→ **Directions**: Report every line of the records below that contains the word "bitcast".
START Stored data
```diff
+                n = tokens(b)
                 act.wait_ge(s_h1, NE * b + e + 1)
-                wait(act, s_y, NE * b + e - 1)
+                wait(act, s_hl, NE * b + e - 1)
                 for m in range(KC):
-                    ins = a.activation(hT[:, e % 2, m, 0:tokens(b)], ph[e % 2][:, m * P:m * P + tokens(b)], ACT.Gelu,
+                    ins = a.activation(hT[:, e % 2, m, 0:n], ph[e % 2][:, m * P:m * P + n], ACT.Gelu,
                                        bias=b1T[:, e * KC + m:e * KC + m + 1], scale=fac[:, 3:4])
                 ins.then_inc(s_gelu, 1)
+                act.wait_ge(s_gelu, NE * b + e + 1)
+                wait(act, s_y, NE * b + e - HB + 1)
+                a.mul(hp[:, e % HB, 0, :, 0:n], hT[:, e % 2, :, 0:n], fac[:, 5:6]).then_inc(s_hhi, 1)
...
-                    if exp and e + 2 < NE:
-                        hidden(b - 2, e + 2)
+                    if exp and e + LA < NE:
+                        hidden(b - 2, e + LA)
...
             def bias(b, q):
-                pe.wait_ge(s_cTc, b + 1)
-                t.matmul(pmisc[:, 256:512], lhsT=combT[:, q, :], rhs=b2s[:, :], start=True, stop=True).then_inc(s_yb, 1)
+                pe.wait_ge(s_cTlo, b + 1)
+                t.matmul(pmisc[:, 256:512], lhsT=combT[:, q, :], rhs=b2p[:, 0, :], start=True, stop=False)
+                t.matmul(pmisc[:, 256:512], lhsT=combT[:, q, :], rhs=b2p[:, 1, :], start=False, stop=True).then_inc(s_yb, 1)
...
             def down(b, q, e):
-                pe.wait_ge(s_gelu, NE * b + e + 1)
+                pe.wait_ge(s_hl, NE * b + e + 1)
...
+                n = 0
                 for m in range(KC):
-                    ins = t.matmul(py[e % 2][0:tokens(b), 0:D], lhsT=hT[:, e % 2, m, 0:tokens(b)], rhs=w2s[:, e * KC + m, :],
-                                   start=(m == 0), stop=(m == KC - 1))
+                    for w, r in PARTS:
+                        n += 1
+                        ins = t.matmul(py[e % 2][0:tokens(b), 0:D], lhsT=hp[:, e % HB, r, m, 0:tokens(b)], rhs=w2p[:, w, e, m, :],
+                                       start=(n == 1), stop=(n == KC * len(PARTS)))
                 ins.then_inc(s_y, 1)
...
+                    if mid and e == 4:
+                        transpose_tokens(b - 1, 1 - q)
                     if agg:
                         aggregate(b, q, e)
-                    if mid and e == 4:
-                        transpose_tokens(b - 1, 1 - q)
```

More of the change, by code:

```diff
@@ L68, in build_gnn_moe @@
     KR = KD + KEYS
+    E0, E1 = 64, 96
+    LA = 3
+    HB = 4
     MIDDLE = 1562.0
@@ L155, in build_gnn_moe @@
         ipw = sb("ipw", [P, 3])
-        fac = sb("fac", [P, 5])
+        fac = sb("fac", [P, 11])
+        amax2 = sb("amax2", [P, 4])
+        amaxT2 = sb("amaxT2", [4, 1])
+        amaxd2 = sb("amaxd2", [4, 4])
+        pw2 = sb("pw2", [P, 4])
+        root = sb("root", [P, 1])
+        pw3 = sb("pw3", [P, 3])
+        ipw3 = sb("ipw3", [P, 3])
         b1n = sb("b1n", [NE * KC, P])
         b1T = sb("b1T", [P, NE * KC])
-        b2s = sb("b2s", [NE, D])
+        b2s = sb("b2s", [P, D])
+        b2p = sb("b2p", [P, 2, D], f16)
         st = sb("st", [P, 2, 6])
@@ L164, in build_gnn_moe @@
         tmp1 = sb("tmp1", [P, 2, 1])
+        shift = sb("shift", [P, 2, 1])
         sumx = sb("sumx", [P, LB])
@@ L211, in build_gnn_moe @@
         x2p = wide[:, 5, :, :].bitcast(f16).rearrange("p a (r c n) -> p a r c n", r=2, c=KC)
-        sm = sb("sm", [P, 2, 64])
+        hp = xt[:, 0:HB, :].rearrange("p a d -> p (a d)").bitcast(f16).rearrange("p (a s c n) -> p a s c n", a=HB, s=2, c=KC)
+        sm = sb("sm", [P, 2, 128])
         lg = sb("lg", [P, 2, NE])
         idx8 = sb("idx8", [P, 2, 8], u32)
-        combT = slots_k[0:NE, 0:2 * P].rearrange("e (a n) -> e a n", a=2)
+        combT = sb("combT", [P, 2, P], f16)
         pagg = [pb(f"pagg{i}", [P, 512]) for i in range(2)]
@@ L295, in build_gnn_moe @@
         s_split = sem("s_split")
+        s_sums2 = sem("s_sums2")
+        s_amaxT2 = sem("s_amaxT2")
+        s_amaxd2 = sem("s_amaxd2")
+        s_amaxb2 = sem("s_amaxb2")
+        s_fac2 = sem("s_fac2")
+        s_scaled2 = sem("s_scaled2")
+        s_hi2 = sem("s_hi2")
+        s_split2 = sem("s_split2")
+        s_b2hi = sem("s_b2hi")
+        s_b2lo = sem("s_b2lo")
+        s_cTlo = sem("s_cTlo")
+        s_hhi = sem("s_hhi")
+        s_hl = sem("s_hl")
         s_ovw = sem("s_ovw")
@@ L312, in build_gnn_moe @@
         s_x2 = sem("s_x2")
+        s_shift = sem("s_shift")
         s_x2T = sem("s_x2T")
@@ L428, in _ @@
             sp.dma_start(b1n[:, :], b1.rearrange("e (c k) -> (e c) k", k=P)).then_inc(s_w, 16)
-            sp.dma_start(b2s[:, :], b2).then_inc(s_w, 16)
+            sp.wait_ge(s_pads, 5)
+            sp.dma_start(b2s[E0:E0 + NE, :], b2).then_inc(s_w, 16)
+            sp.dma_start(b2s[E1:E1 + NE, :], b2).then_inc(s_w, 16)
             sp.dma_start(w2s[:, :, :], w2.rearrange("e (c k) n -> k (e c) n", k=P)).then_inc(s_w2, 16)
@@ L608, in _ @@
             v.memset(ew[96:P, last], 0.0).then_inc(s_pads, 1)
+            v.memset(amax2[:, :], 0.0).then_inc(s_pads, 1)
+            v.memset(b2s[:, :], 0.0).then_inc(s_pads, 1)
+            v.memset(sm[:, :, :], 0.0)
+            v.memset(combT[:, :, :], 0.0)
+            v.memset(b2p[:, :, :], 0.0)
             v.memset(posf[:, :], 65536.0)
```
END Stored data
→ **Finished task**:
         x2p = wide[:, 5, :, :].bitcast(f16).rearrange("p a (r c n) -> p a r c n", r=2, c=KC)
+        hp = xt[:, 0:HB, :].rearrange("p a d -> p (a d)").bitcast(f16).rearrange("p (a s c n) -> p a s c n", a=HB, s=2, c=KC)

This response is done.